R.B : (Rires) j’ai beaucoup aimé cette expérience, je veux continuer à faire des films, j’espère que les gens verront « HOY » et que ça me permettra d’en faire un deuxième.
Ton film va t’il donner un souffle à une génération de cinéastes ?
R.B : La plupart des gens qui ont fait des films chez nous ce sont des gens qui ont eu l’opportunité d’étudier à l’étranger. Mon film démontre qu’on peut rester chez soi pour créer ici. Il y a beaucoup de personnes enthousiastes qui veulent le faire. Lorsque j’ai terminé le montage à Paris du film, après trois ans de bataille acharnée, je ne l’ai jamais raconté, mais je suis allé aux toilettes. Je me suis enfermé, et j’ai commencé à pleurer, on avait enfin trouvé le bon chemin pour ce film.
Les gens pensaient que j’étais fou. Mais nous on promotionne l’Art, la Culture et on va réussir.

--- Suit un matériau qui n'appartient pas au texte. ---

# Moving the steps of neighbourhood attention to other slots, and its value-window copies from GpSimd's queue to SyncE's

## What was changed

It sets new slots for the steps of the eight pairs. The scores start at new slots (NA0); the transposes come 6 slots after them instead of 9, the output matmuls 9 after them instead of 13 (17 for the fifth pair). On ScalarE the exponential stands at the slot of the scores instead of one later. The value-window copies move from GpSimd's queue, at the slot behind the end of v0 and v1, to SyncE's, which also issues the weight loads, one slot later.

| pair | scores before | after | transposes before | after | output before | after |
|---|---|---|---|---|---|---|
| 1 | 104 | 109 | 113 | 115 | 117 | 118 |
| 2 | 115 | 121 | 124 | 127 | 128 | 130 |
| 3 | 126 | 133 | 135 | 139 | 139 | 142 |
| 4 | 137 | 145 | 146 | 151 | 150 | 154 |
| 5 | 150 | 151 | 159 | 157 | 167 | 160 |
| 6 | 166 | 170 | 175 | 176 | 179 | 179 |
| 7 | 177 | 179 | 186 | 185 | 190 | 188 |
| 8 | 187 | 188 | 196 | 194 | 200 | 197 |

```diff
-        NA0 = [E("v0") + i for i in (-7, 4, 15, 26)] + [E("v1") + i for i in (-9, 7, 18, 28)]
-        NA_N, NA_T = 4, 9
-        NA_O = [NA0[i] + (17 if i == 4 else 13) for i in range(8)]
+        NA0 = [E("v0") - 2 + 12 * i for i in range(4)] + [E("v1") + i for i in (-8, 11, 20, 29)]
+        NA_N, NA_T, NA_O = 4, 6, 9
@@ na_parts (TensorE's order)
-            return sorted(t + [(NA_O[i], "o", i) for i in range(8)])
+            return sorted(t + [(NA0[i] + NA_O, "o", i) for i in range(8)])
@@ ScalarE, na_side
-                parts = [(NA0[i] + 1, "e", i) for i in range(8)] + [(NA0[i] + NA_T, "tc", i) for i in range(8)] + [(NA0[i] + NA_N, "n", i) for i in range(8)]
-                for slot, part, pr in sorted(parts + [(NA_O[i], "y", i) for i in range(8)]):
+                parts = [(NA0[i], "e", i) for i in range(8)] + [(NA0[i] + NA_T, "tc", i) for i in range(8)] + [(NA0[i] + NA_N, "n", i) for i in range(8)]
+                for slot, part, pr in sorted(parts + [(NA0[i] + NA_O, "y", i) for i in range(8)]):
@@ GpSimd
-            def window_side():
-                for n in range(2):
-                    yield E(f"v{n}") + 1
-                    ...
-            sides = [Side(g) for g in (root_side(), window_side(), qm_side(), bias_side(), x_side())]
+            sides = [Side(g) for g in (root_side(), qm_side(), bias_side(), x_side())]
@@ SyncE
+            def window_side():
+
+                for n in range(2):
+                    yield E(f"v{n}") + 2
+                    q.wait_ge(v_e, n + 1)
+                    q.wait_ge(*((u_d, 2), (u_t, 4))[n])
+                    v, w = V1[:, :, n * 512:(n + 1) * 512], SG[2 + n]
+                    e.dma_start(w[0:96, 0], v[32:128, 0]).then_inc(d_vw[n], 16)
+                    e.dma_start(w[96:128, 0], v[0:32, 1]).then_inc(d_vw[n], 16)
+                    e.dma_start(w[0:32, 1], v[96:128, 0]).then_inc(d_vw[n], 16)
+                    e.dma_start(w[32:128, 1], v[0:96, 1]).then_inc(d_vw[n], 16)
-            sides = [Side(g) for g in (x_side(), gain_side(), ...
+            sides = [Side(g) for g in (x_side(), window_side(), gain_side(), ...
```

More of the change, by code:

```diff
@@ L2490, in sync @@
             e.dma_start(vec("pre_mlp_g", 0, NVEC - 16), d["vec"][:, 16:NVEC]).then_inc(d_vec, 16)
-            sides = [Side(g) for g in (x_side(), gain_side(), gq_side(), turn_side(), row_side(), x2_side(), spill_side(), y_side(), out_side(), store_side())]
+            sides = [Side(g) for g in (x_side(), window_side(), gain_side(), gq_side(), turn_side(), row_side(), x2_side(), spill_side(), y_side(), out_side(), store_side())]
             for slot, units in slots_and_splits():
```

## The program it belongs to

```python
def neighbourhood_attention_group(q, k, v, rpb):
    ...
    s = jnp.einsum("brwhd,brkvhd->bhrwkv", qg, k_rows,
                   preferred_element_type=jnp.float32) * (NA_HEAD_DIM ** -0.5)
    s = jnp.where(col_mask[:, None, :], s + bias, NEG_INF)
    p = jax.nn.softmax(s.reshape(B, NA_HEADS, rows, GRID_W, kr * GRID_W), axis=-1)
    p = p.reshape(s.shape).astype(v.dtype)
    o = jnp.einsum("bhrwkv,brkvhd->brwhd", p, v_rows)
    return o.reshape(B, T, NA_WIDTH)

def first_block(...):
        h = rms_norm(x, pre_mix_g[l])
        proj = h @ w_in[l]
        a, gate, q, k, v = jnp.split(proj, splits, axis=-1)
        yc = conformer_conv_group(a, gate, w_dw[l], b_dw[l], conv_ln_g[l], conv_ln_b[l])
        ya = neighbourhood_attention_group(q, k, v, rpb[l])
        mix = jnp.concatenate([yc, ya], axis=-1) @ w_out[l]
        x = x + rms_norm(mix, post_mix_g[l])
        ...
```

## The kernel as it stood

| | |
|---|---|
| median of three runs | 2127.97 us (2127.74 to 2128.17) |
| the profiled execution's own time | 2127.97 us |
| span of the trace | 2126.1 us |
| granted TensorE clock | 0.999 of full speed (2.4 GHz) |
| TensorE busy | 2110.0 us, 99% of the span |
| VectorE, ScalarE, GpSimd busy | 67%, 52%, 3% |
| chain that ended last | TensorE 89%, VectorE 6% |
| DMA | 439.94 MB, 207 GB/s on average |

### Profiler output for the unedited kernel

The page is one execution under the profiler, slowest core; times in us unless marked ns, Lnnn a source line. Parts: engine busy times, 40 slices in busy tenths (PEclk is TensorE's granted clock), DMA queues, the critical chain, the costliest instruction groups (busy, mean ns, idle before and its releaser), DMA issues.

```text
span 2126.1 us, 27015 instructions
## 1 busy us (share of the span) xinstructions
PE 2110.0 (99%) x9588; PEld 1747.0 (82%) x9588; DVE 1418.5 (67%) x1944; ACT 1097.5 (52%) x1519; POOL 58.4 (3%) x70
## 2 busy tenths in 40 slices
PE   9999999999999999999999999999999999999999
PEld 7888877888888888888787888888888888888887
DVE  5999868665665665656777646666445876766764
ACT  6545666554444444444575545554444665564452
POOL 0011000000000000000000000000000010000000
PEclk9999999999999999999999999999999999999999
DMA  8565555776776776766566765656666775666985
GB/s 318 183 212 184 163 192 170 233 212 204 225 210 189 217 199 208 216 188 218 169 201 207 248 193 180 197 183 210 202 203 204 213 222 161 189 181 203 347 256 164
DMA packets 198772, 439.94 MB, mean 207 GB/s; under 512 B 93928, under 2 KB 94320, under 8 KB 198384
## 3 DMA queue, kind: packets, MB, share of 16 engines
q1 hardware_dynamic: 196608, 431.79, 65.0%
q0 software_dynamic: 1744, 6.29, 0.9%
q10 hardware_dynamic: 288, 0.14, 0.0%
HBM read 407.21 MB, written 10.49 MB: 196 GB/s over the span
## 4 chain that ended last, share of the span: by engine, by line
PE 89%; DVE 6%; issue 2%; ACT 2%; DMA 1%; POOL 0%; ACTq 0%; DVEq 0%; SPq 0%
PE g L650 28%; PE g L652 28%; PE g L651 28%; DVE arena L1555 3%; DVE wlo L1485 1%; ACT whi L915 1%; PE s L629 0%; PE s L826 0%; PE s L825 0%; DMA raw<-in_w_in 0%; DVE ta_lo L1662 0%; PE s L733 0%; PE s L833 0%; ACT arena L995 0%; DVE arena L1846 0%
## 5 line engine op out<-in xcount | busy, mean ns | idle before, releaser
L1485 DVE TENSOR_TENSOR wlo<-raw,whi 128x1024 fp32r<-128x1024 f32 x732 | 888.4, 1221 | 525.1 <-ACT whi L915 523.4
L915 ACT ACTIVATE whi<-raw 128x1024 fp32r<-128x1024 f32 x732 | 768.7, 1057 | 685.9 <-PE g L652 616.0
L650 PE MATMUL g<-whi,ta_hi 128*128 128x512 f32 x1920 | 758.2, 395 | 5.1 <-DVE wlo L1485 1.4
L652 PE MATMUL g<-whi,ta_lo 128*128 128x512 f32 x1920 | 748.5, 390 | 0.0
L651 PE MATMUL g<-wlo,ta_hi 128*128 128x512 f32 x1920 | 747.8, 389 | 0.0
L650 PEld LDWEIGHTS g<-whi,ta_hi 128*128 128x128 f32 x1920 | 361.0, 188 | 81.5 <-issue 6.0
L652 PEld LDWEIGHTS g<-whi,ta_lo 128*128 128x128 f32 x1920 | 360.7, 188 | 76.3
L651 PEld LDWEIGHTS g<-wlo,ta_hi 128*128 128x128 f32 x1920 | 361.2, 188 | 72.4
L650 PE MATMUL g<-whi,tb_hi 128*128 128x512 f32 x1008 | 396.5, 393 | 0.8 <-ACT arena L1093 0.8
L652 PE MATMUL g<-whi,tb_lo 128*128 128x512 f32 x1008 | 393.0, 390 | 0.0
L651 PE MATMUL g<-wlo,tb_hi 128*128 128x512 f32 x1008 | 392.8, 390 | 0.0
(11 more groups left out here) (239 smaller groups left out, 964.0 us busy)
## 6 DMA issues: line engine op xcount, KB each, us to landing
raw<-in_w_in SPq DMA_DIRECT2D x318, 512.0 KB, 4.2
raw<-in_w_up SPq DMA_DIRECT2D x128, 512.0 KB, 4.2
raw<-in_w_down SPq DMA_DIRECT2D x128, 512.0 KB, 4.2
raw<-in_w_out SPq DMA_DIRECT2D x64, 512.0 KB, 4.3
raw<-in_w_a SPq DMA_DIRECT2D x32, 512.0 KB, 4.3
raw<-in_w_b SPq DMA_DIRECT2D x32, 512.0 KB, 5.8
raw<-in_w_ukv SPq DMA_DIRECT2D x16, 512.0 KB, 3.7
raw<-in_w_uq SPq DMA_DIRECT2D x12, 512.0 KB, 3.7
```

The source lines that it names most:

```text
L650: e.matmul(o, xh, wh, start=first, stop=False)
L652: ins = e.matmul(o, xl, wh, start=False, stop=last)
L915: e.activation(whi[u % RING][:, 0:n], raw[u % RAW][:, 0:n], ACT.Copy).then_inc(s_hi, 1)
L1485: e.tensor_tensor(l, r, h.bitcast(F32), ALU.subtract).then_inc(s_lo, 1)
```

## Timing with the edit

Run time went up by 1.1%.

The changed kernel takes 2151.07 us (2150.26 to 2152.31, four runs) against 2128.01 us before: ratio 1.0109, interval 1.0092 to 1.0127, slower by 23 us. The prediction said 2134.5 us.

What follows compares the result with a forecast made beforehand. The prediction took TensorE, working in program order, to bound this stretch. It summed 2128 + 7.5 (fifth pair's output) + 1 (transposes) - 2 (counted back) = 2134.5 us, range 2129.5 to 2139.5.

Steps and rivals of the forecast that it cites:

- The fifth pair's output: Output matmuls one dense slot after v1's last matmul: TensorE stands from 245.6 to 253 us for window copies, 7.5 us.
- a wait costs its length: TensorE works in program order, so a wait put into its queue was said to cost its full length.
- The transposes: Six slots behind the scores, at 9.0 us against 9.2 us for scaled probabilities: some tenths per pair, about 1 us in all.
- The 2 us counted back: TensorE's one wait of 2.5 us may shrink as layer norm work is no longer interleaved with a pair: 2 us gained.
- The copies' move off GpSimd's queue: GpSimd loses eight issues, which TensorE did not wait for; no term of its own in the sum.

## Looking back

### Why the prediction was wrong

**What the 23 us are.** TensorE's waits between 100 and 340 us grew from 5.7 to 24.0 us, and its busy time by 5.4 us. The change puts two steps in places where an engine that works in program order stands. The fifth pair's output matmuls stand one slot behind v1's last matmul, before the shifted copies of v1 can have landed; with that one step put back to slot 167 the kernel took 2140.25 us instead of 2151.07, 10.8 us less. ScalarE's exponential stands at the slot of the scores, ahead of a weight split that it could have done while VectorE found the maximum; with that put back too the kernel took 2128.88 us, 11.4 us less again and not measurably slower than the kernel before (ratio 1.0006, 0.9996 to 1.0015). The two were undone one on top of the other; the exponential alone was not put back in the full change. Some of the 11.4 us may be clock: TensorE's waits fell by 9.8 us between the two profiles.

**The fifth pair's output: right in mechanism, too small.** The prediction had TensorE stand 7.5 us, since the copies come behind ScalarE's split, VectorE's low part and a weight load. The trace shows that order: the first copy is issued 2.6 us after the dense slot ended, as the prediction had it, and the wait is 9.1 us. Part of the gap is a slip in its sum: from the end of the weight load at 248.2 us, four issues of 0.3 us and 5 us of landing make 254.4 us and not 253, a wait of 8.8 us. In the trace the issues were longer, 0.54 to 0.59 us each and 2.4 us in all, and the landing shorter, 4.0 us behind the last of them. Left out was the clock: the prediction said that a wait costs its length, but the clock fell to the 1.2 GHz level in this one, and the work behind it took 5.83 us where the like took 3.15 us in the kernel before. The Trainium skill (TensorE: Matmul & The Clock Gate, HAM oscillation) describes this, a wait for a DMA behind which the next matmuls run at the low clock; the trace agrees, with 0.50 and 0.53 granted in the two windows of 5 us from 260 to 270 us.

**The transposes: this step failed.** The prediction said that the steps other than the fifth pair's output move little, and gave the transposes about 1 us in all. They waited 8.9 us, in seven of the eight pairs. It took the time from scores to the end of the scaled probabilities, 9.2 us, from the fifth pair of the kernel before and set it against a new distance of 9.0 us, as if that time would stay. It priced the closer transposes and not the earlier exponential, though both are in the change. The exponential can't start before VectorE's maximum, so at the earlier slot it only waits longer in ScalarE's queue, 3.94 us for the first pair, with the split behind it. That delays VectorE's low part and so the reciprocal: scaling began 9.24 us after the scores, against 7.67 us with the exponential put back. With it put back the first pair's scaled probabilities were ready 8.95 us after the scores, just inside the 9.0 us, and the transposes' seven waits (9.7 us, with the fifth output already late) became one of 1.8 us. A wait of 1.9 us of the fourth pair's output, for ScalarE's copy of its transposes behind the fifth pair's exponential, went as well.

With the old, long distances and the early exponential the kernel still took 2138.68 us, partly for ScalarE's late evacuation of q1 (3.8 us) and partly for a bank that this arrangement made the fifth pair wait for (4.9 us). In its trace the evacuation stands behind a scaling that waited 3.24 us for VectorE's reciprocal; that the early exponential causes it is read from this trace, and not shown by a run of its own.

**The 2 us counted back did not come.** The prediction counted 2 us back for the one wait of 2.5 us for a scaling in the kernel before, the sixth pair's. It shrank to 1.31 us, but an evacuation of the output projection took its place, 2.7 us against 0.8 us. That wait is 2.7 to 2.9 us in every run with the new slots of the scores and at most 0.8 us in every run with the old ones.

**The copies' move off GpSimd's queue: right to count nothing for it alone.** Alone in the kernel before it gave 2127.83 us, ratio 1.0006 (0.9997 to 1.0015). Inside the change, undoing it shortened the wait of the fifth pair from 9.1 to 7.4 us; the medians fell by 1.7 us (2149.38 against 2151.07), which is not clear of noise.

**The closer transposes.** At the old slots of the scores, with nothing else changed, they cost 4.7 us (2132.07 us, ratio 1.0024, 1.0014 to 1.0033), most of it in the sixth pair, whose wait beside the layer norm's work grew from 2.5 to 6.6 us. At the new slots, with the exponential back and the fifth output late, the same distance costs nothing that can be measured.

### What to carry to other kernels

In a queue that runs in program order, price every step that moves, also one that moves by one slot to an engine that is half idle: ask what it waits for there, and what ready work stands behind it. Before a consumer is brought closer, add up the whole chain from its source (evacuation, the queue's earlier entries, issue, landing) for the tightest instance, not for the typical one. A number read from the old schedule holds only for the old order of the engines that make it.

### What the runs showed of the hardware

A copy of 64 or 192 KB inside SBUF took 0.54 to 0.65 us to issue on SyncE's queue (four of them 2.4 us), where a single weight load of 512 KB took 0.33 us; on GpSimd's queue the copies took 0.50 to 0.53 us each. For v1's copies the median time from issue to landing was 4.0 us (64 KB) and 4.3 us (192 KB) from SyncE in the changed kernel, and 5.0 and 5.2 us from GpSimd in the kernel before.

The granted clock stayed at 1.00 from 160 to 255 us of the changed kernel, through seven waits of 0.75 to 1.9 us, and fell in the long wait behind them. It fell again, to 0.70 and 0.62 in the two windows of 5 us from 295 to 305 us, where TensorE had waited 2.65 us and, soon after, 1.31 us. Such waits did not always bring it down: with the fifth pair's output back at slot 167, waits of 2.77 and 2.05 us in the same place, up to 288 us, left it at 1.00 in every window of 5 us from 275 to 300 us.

« HOY » pourrait être le film candidat officiel du Salvador pour les Oscars à Hollywood ?
R.B : (rires) Je ne sais pas, on verra bien, je suis déjà super heureux de le projeter à URBAN WORLD de NEW YORK qui a lancé les premiers films d’Ava Du Vernay, Barry Jenkins et tant d’autres ! C’est un rêve pour nous qui devient enfin réalité.